On-set preparations for Virtual Production Student Network Short film 

Since performers require a consistent and conscious effort to immerse themselves in the environment, even a small complication can alert their subconscious that they are, de facto, in a mediated experience and subsequently break this illusion. Actors noted that crucial adjustments can be made to minimise these instances. Beginning with the script, participants placed a great importance on the connection between the story and character development, and the motivations behind those. This is to say that the level of immersion the actors experience in the VE is linked to the emotional connection between them and the story narrative; if they feel that the actions they are portraying are reflective of the character, they would be more likely to immerse themselves in the story. While working on set, actors reported a feeling of disconnect from the diegetic world after repeated takes. As a result, the participants began to lose the necessary cognitive engagement and felt unnatural in their portrayal of the fictional characters. These considerations extend to the implementation of real-time audio in VP, as lapses in synchronisation between the playback of the SFX and movement on the LED wall can negatively affect levels of immersion. Additionally, the quantity and placement of the speakers relative to the actor played an equally pivotal role in delivering a believable experience. However, academic sources point to conflicting data over the necessity of spatialised audio, stating only that multi-speaker systems were found to induce a greater sense of immersion over single-speaker systems. 


Based on the findings, the following advice is offered to sound engineers in the VP industry. Despite the advantages, it is acknowledged that the proposed framework for real-time SFX playback may not be a practical solution for all studios. Its endorsement is largely contingent on the type of shoot at hand, as well as the available time and budget, and necessity for this practice. Separate from the adoption of immersive audio, participants noted that repeated takes resulted in their detachment from the VE. As they sensed their conscious efforts in acting were eluding them, the actors held a lack of guidance from the director responsible. Directors are advised to, therefore, be more involved in assisting actors to achieve the desired character portrayal. Moreover, producers should manage the amount of time that actors spend on-set when not filming. Findings suggested that the lengthy preparations between shots tire the imaginations of actors and should be addressed accordingly. Furthermore, participants noted that they could not benefit from the immersive nature of the LED wall-enhanced VP since they spent most of the time facing away from the screen. To mitigate this issue, studios can place a small screen showcasing the camera feed in front of the actors, or additionally, they can make use of a lower resolution, movable LED panel to display the extension of the VE as it would appear before the actors. 


Although the answer to whether a performer’s immersion in the virtual world can be enhanced through the use of real-time SFX is complex, it presents undeniable benefits.
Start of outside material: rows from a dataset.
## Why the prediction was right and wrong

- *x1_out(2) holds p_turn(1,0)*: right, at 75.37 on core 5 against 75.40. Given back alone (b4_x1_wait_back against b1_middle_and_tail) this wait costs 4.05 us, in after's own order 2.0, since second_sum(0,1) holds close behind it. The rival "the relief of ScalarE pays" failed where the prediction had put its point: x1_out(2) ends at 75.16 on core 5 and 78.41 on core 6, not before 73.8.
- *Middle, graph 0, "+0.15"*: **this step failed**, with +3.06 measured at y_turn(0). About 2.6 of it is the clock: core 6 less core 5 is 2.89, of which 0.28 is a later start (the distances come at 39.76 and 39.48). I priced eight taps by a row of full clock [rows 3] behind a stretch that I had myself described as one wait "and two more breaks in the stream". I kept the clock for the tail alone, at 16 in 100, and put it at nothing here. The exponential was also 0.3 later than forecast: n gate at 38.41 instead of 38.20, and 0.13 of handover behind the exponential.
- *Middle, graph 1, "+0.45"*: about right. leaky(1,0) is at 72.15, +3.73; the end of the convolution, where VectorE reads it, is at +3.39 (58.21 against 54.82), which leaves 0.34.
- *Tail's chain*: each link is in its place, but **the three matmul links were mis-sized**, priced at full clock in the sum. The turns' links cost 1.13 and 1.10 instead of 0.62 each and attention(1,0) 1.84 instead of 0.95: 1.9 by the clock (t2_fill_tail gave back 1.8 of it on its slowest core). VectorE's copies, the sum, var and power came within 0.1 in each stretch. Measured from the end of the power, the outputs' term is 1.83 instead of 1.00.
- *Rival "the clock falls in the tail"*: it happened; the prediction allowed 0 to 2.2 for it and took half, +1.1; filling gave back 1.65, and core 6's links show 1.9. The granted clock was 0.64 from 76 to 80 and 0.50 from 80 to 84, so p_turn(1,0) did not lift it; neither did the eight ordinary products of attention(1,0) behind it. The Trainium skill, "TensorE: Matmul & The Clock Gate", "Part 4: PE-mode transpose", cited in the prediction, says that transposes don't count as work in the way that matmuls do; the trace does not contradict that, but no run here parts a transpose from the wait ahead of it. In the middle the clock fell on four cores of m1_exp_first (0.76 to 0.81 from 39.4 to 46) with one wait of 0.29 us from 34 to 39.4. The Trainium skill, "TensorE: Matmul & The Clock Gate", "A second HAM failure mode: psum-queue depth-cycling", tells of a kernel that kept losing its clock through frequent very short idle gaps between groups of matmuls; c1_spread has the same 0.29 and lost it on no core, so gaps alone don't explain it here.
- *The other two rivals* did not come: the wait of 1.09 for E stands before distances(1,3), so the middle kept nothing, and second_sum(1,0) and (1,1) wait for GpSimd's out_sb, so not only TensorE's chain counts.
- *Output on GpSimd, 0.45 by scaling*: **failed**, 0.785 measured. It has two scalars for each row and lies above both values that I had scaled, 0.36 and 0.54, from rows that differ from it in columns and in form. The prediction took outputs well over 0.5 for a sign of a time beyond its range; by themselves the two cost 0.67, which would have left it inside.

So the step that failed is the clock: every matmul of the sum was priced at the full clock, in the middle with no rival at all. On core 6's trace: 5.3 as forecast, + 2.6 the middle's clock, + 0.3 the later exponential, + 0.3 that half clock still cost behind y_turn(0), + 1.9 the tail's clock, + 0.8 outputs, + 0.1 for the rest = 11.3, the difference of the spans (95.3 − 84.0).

During the test-shoots, certain limitations arose due to the quality of the available equipment. Overall, the chosen approach was preferred given the project circumstances. Additionally, relevant literature points to conflicting stances on which audio elements are most likely to elicit feelings of presence. Nevertheless, recommendations for whether to implement real-time audio in Virtual Productions are still entirely dependent on the specialised needs of the film crew, as well as the opportunity to do so. More importantly, the research found that additional accommodations on-set should be made for actors to prevent the decrease of immersion in the diegetic space during production. Moreover, this gem concludes that audio is an essential part of any media experience, and the benefits it provides for the VP pipeline should be explored further.